Exercise goal
Print every entry again, precisely as written.

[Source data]
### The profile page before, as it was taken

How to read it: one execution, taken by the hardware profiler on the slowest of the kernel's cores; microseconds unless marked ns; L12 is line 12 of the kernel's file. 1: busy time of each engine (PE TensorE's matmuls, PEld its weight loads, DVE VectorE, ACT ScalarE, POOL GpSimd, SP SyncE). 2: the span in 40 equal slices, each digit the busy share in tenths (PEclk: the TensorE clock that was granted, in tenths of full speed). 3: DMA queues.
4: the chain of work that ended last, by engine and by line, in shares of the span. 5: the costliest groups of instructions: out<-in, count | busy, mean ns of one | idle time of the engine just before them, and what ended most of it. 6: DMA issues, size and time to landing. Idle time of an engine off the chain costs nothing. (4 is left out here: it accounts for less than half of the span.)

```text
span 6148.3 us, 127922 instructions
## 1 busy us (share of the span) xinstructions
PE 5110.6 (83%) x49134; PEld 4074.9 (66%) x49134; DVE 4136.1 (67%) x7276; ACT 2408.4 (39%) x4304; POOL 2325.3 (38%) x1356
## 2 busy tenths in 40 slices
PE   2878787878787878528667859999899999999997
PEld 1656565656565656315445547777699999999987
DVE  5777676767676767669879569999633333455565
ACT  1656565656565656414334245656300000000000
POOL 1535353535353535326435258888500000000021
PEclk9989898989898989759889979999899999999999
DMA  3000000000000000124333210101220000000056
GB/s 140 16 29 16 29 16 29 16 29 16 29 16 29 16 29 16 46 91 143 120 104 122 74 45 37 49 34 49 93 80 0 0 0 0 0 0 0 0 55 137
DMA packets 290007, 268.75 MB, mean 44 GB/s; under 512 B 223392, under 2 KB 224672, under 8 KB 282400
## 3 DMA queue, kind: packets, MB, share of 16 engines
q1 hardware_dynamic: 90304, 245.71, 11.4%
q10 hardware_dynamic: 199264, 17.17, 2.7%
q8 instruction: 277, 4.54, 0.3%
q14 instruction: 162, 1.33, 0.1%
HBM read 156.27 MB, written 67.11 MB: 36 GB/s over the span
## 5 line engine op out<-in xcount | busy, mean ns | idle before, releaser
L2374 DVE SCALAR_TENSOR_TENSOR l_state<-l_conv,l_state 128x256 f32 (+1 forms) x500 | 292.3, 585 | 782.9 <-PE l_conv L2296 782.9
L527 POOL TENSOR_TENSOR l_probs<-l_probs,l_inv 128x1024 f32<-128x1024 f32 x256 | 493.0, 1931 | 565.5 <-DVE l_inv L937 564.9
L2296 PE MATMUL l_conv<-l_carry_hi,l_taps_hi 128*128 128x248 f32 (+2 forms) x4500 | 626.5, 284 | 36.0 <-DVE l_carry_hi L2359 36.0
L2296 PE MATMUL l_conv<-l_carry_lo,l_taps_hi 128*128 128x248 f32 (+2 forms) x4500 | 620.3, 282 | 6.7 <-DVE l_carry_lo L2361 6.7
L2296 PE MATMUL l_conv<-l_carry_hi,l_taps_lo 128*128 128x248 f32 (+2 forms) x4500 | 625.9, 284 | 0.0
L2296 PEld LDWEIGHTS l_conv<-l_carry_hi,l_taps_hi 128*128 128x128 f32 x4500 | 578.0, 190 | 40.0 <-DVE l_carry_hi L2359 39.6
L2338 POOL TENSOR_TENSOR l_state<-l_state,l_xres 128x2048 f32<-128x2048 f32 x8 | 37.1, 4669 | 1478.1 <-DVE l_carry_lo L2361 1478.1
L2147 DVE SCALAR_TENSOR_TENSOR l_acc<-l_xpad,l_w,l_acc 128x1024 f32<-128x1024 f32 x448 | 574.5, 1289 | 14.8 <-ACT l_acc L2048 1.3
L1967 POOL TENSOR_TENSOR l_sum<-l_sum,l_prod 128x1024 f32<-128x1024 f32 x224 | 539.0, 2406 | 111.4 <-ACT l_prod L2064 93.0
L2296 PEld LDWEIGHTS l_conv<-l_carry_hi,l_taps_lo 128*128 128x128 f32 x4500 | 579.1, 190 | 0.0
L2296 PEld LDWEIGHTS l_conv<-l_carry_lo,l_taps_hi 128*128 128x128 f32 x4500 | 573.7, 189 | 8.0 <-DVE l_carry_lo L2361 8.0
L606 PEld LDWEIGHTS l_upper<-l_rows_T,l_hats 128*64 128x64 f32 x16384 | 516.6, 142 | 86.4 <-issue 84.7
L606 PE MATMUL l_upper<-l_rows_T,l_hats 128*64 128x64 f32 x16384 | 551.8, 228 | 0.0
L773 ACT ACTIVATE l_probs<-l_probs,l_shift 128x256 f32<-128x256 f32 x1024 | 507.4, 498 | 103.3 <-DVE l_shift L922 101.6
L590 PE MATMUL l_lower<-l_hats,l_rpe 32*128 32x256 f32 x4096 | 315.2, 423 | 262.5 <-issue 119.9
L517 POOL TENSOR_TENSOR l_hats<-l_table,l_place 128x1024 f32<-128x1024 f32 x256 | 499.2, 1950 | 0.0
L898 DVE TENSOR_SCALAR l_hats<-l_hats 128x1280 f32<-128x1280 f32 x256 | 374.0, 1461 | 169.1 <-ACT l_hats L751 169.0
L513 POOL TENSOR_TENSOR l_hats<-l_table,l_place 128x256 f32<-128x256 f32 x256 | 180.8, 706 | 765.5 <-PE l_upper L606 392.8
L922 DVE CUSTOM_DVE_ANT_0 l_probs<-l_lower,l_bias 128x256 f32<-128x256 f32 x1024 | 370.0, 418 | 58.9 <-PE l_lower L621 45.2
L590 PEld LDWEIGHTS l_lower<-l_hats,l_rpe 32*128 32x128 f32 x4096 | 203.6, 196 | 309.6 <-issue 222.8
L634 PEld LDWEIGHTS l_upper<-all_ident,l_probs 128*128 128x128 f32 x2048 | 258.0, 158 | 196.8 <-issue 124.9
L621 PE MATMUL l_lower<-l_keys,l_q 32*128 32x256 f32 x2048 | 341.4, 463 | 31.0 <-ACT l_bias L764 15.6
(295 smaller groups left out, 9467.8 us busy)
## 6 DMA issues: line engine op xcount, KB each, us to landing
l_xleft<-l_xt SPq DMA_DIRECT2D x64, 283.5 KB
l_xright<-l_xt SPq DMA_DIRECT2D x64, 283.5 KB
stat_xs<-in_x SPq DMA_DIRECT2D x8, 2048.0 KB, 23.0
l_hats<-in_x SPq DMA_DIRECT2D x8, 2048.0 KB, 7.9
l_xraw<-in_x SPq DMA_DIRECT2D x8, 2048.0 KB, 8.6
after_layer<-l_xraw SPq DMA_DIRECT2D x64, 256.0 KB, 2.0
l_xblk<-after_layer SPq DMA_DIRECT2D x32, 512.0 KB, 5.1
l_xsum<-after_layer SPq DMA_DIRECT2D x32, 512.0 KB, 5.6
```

Task result
### The profile page before, as it was taken

How to read it: one execution, taken by the hardware profiler on the slowest of the kernel's cores; microseconds unless marked ns; L12 is line 12 of the kernel's file. 1: busy time of each engine (PE TensorE's matmuls, PEld its weight loads, DVE VectorE, ACT ScalarE, POOL GpSimd, SP SyncE). 2: the span in 40 equal slices, each digit the busy share in tenths (PEclk: the TensorE clock that was granted, in tenths of full speed). 3: DMA queues.
4: the chain of work that ended last, by engine and by line, in shares of the span. 5: the costliest groups of instructions: out<-in, count | busy, mean ns of one | idle time of the engine just before them, and what ended most of it. 6: DMA issues, size and time to landing. Idle time of an engine off the chain costs nothing. (4 is left out here: it accounts for less than half of the span.)

```text
span 6148.3 us, 127922 instructions
## 1 busy us (share of the span) xinstructions
PE 5110.6 (83%) x49134; PEld 4074.9 (66%) x49134; DVE 4136.1 (67%) x7276; ACT 2408.4 (39%) x4304; POOL 2325.3 (38%) x1356
## 2 busy tenths in 40 slices
PE   2878787878787878528667859999899999999997
PEld 1656565656565656315445547777699999999987
DVE  5777676767676767669879569999633333455565
ACT  1656565656565656414334245656300000000000
POOL 1535353535353535326435258888500000000021
PEclk9989898989898989759889979999899999999999
DMA  3000000000000000124333210101220000000056
GB/s 140 16 29 16 29 16 29 16 29 16 29 16 29 16 29 16 46 91 143 120 104 122 74 45 37 49 34 49 93 80 0 0 0 0 0 0 0 0 55 137
DMA packets 290007, 268.75 MB, mean 44 GB/s; under 512 B 223392, under 2 KB 224672, under 8 KB 282400
## 3 DMA queue, kind: packets, MB, share of 16 engines
q1 hardware_dynamic: 90304, 245.71, 11.4%
q10 hardware_dynamic: 199264, 17.17, 2.7%
q8 instruction: 277, 4.54, 0.3%
q14 instruction: 162, 1.33, 0.1%
HBM read 156.27 MB, written 67.11 MB: 36 GB/s over the span
## 5 line engine op out<-in xcount | busy, mean ns | idle before, releaser
L2374 DVE SCALAR_TENSOR_TENSOR l_state<-l_conv,l_state 128x256 f32 (+1 forms) x500 | 292.3, 585 | 782.9 <-PE l_conv L2296 782.9
L527 POOL TENSOR_TENSOR l_probs<-l_probs,l_inv 128x1024 f32<-128x1024 f32 x256 | 493.0, 1931 | 565.5 <-DVE l_inv L937 564.9
L2296 PE MATMUL l_conv<-l_carry_hi,l_taps_hi 128*128 128x248 f32 (+2 forms) x4500 | 626.5, 284 | 36.0 <-DVE l_carry_hi L2359 36.0
L2296 PE MATMUL l_conv<-l_carry_lo,l_taps_hi 128*128 128x248 f32 (+2 forms) x4500 | 620.3, 282 | 6.7 <-DVE l_carry_lo L2361 6.7
L2296 PE MATMUL l_conv<-l_carry_hi,l_taps_lo 128*128 128x248 f32 (+2 forms) x4500 | 625.9, 284 | 0.0
L2296 PEld LDWEIGHTS l_conv<-l_carry_hi,l_taps_hi 128*128 128x128 f32 x4500 | 578.0, 190 | 40.0 <-DVE l_carry_hi L2359 39.6
L2338 POOL TENSOR_TENSOR l_state<-l_state,l_xres 128x2048 f32<-128x2048 f32 x8 | 37.1, 4669 | 1478.1 <-DVE l_carry_lo L2361 1478.1
L2147 DVE SCALAR_TENSOR_TENSOR l_acc<-l_xpad,l_w,l_acc 128x1024 f32<-128x1024 f32 x448 | 574.5, 1289 | 14.8 <-ACT l_acc L2048 1.3
L1967 POOL TENSOR_TENSOR l_sum<-l_sum,l_prod 128x1024 f32<-128x1024 f32 x224 | 539.0, 2406 | 111.4 <-ACT l_prod L2064 93.0
L2296 PEld LDWEIGHTS l_conv<-l_carry_hi,l_taps_lo 128*128 128x128 f32 x4500 | 579.1, 190 | 0.0
L2296 PEld LDWEIGHTS l_conv<-l_carry_lo,l_taps_hi 128*128 128x128 f32 x4500 | 573.7, 189 | 8.0 <-DVE l_carry_lo L2361 8.0
L606 PEld LDWEIGHTS l_upper<-l_rows_T,l_hats 128*64 128x64 f32 x16384 | 516.6, 142 | 86.4 <-issue 84.7
L606 PE MATMUL l_upper<-l_rows_T,l_hats 128*64 128x64 f32 x16384 | 551.8, 228 | 0.0
L773 ACT ACTIVATE l_probs<-l_probs,l_shift 128x256 f32<-128x256 f32 x1024 | 507.4, 498 | 103.3 <-DVE l_shift L922 101.6
L590 PE MATMUL l_lower<-l_hats,l_rpe 32*128 32x256 f32 x4096 | 315.2, 423 | 262.5 <-issue 119.9
L517 POOL TENSOR_TENSOR l_hats<-l_table,l_place 128x1024 f32<-128x1024 f32 x256 | 499.2, 1950 | 0.0
L898 DVE TENSOR_SCALAR l_hats<-l_hats 128x1280 f32<-128x1280 f32 x256 | 374.0, 1461 | 169.1 <-ACT l_hats L751 169.0
L513 POOL TENSOR_TENSOR l_hats<-l_table,l_place 128x256 f32<-128x256 f32 x256 | 180.8, 706 | 765.5 <-PE l_upper L606 392.8
L922 DVE CUSTOM_DVE_ANT_0 l_probs<-l_lower,l_bias 128x256 f32<-128x256 f32 x1024 | 370.0, 418 | 58.9 <-PE l_lower L621 45.2
L590 PEld LDWEIGHTS l_lower<-l_hats,l_rpe 32*128 32x128 f32 x4096 | 203.6, 196 | 309.6 <-issue 222.8
L634 PEld LDWEIGHTS l_upper<-all_ident,l_probs 128*128 128x128 f32 x2048 | 258.0, 158 | 196.8 <-issue 124.9
L621 PE MATMUL l_lower<-l_keys,l_q 32*128 32x256 f32 x2048 | 341.4, 463 | 31.0 <-ACT l_bias L764 15.6
(295 smaller groups left out, 9467.8 us busy)
## 6 DMA issues: line engine op xcount, KB each, us to landing
l_xleft<-l_xt SPq DMA_DIRECT2D x64, 283.5 KB
l_xright<-l_xt SPq DMA_DIRECT2D x64, 283.5 KB
stat_xs<-in_x SPq DMA_DIRECT2D x8, 2048.0 KB, 23.0
l_hats<-in_x SPq DMA_DIRECT2D x8, 2048.0 KB, 7.9
l_xraw<-in_x SPq DMA_DIRECT2D x8, 2048.0 KB, 8.6
after_layer<-l_xraw SPq DMA_DIRECT2D x64, 256.0 KB, 2.0
l_xblk<-after_layer SPq DMA_DIRECT2D x32, 512.0 KB, 5.1
l_xsum<-after_layer SPq DMA_DIRECT2D x32, 512.0 KB, 5.6
```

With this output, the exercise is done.